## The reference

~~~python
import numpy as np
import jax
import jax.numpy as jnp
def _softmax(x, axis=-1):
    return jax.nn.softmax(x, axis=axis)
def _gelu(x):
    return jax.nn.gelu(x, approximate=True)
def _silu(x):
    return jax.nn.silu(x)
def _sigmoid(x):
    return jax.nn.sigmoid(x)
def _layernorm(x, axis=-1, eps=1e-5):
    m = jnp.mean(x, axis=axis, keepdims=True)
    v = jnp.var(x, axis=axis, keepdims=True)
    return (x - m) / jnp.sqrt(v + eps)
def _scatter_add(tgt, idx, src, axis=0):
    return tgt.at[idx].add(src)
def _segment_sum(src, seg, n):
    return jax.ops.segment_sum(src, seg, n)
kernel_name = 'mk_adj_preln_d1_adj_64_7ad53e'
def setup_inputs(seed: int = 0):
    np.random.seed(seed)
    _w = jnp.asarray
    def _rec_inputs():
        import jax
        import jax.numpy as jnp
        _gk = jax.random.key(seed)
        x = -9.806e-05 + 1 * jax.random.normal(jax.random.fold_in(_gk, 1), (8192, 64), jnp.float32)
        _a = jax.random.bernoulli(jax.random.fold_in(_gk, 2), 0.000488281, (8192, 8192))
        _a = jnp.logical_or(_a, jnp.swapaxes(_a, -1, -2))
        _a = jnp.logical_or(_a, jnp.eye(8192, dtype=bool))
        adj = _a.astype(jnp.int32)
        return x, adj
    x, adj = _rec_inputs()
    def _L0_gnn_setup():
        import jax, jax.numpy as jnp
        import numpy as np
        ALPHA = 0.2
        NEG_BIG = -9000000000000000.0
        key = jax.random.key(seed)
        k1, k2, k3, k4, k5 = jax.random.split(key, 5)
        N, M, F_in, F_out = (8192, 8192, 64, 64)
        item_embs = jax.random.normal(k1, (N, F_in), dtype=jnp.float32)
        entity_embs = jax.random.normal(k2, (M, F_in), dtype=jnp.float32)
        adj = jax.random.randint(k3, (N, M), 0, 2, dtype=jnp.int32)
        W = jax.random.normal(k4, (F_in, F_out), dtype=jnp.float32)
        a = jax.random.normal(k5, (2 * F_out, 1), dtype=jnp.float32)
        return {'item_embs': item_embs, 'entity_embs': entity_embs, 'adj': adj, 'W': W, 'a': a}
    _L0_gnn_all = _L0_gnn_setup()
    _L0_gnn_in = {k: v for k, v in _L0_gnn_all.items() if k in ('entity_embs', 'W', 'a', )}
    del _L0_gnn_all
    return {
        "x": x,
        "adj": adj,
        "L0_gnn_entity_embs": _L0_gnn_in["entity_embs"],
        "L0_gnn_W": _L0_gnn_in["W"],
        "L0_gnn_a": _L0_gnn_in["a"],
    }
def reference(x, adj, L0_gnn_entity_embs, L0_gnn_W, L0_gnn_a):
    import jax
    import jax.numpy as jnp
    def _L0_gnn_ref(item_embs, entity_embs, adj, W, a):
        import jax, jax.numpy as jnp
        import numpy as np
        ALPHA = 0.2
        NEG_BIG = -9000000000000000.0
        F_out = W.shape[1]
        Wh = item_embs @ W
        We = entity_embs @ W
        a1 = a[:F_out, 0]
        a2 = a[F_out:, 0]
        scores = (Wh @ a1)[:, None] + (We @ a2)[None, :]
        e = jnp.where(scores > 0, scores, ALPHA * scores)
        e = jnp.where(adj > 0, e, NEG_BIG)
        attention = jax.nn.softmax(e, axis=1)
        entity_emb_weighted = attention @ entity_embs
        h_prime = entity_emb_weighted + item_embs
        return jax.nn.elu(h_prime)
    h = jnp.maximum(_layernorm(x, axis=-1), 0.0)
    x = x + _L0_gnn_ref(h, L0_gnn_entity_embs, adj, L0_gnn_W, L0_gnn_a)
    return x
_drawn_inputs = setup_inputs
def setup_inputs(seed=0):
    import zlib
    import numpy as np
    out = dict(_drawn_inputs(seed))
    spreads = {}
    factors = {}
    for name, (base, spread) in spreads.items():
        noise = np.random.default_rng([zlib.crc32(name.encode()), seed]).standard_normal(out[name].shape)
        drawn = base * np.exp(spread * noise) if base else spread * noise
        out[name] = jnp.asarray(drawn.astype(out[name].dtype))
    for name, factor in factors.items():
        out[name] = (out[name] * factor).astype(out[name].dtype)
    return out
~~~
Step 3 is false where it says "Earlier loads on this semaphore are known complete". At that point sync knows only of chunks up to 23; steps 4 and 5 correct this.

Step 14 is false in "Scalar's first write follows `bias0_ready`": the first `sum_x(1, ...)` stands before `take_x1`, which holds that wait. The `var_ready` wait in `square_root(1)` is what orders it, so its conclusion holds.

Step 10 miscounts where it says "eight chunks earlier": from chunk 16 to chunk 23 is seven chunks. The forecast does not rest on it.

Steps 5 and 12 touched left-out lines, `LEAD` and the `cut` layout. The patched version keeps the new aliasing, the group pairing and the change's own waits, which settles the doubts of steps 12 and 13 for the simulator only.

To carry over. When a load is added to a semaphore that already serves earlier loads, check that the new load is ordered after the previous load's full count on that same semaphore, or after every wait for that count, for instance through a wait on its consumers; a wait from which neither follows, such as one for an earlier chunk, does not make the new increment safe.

How to complete this task:
Give every entry once more, exactly as it reads.

Completed task:
## The reference

~~~python
import numpy as np
import jax
import jax.numpy as jnp
def _softmax(x, axis=-1):
    return jax.nn.softmax(x, axis=axis)
def _gelu(x):
    return jax.nn.gelu(x, approximate=True)
def _silu(x):
    return jax.nn.silu(x)
def _sigmoid(x):
    return jax.nn.sigmoid(x)
def _layernorm(x, axis=-1, eps=1e-5):
    m = jnp.mean(x, axis=axis, keepdims=True)
    v = jnp.var(x, axis=axis, keepdims=True)
    return (x - m) / jnp.sqrt(v + eps)
def _scatter_add(tgt, idx, src, axis=0):
    return tgt.at[idx].add(src)
def _segment_sum(src, seg, n):
    return jax.ops.segment_sum(src, seg, n)
kernel_name = 'mk_adj_preln_d1_adj_64_7ad53e'
def setup_inputs(seed: int = 0):
    np.random.seed(seed)
    _w = jnp.asarray
    def _rec_inputs():
        import jax
        import jax.numpy as jnp
        _gk = jax.random.key(seed)
        x = -9.806e-05 + 1 * jax.random.normal(jax.random.fold_in(_gk, 1), (8192, 64), jnp.float32)
        _a = jax.random.bernoulli(jax.random.fold_in(_gk, 2), 0.000488281, (8192, 8192))
        _a = jnp.logical_or(_a, jnp.swapaxes(_a, -1, -2))
        _a = jnp.logical_or(_a, jnp.eye(8192, dtype=bool))
        adj = _a.astype(jnp.int32)
        return x, adj
    x, adj = _rec_inputs()
    def _L0_gnn_setup():
        import jax, jax.numpy as jnp
        import numpy as np
        ALPHA = 0.2
        NEG_BIG = -9000000000000000.0
        key = jax.random.key(seed)
        k1, k2, k3, k4, k5 = jax.random.split(key, 5)
        N, M, F_in, F_out = (8192, 8192, 64, 64)
        item_embs = jax.random.normal(k1, (N, F_in), dtype=jnp.float32)
        entity_embs = jax.random.normal(k2, (M, F_in), dtype=jnp.float32)
        adj = jax.random.randint(k3, (N, M), 0, 2, dtype=jnp.int32)
        W = jax.random.normal(k4, (F_in, F_out), dtype=jnp.float32)
        a = jax.random.normal(k5, (2 * F_out, 1), dtype=jnp.float32)
        return {'item_embs': item_embs, 'entity_embs': entity_embs, 'adj': adj, 'W': W, 'a': a}
    _L0_gnn_all = _L0_gnn_setup()
    _L0_gnn_in = {k: v for k, v in _L0_gnn_all.items() if k in ('entity_embs', 'W', 'a', )}
    del _L0_gnn_all
    return {
        "x": x,
        "adj": adj,
        "L0_gnn_entity_embs": _L0_gnn_in["entity_embs"],
        "L0_gnn_W": _L0_gnn_in["W"],
        "L0_gnn_a": _L0_gnn_in["a"],
    }
def reference(x, adj, L0_gnn_entity_embs, L0_gnn_W, L0_gnn_a):
    import jax
    import jax.numpy as jnp
    def _L0_gnn_ref(item_embs, entity_embs, adj, W, a):
        import jax, jax.numpy as jnp
        import numpy as np
        ALPHA = 0.2
        NEG_BIG = -9000000000000000.0
        F_out = W.shape[1]
        Wh = item_embs @ W
        We = entity_embs @ W
        a1 = a[:F_out, 0]
        a2 = a[F_out:, 0]
        scores = (Wh @ a1)[:, None] + (We @ a2)[None, :]
        e = jnp.where(scores > 0, scores, ALPHA * scores)
        e = jnp.where(adj > 0, e, NEG_BIG)
        attention = jax.nn.softmax(e, axis=1)
        entity_emb_weighted = attention @ entity_embs
        h_prime = entity_emb_weighted + item_embs
        return jax.nn.elu(h_prime)
    h = jnp.maximum(_layernorm(x, axis=-1), 0.0)
    x = x + _L0_gnn_ref(h, L0_gnn_entity_embs, adj, L0_gnn_W, L0_gnn_a)
    return x
_drawn_inputs = setup_inputs
def setup_inputs(seed=0):
    import zlib
    import numpy as np
    out = dict(_drawn_inputs(seed))
    spreads = {}
    factors = {}
    for name, (base, spread) in spreads.items():
        noise = np.random.default_rng([zlib.crc32(name.encode()), seed]).standard_normal(out[name].shape)
        drawn = base * np.exp(spread * noise) if base else spread * noise
        out[name] = jnp.asarray(drawn.astype(out[name].dtype))
    for name, factor in factors.items():
        out[name] = (out[name] * factor).astype(out[name].dtype)
    return out
~~~
Step 3 is false where it says "Earlier loads on this semaphore are known complete". At that point sync knows only of chunks up to 23; steps 4 and 5 correct this.

Step 14 is false in "Scalar's first write follows `bias0_ready`": the first `sum_x(1, ...)` stands before `take_x1`, which holds that wait. The `var_ready` wait in `square_root(1)` is what orders it, so its conclusion holds.

Step 10 miscounts where it says "eight chunks earlier": from chunk 16 to chunk 23 is seven chunks. The forecast does not rest on it.

Steps 5 and 12 touched left-out lines, `LEAD` and the `cut` layout. The patched version keeps the new aliasing, the group pairing and the change's own waits, which settles the doubts of steps 12 and 13 for the simulator only.

To carry over. When a load is added to a semaphore that already serves earlier loads, check that the new load is ordered after the previous load's full count on that same semaphore, or after every wait for that count, for instance through a wait on its consumers; a wait from which neither follows, such as one for an earlier chunk, does not make the new increment safe.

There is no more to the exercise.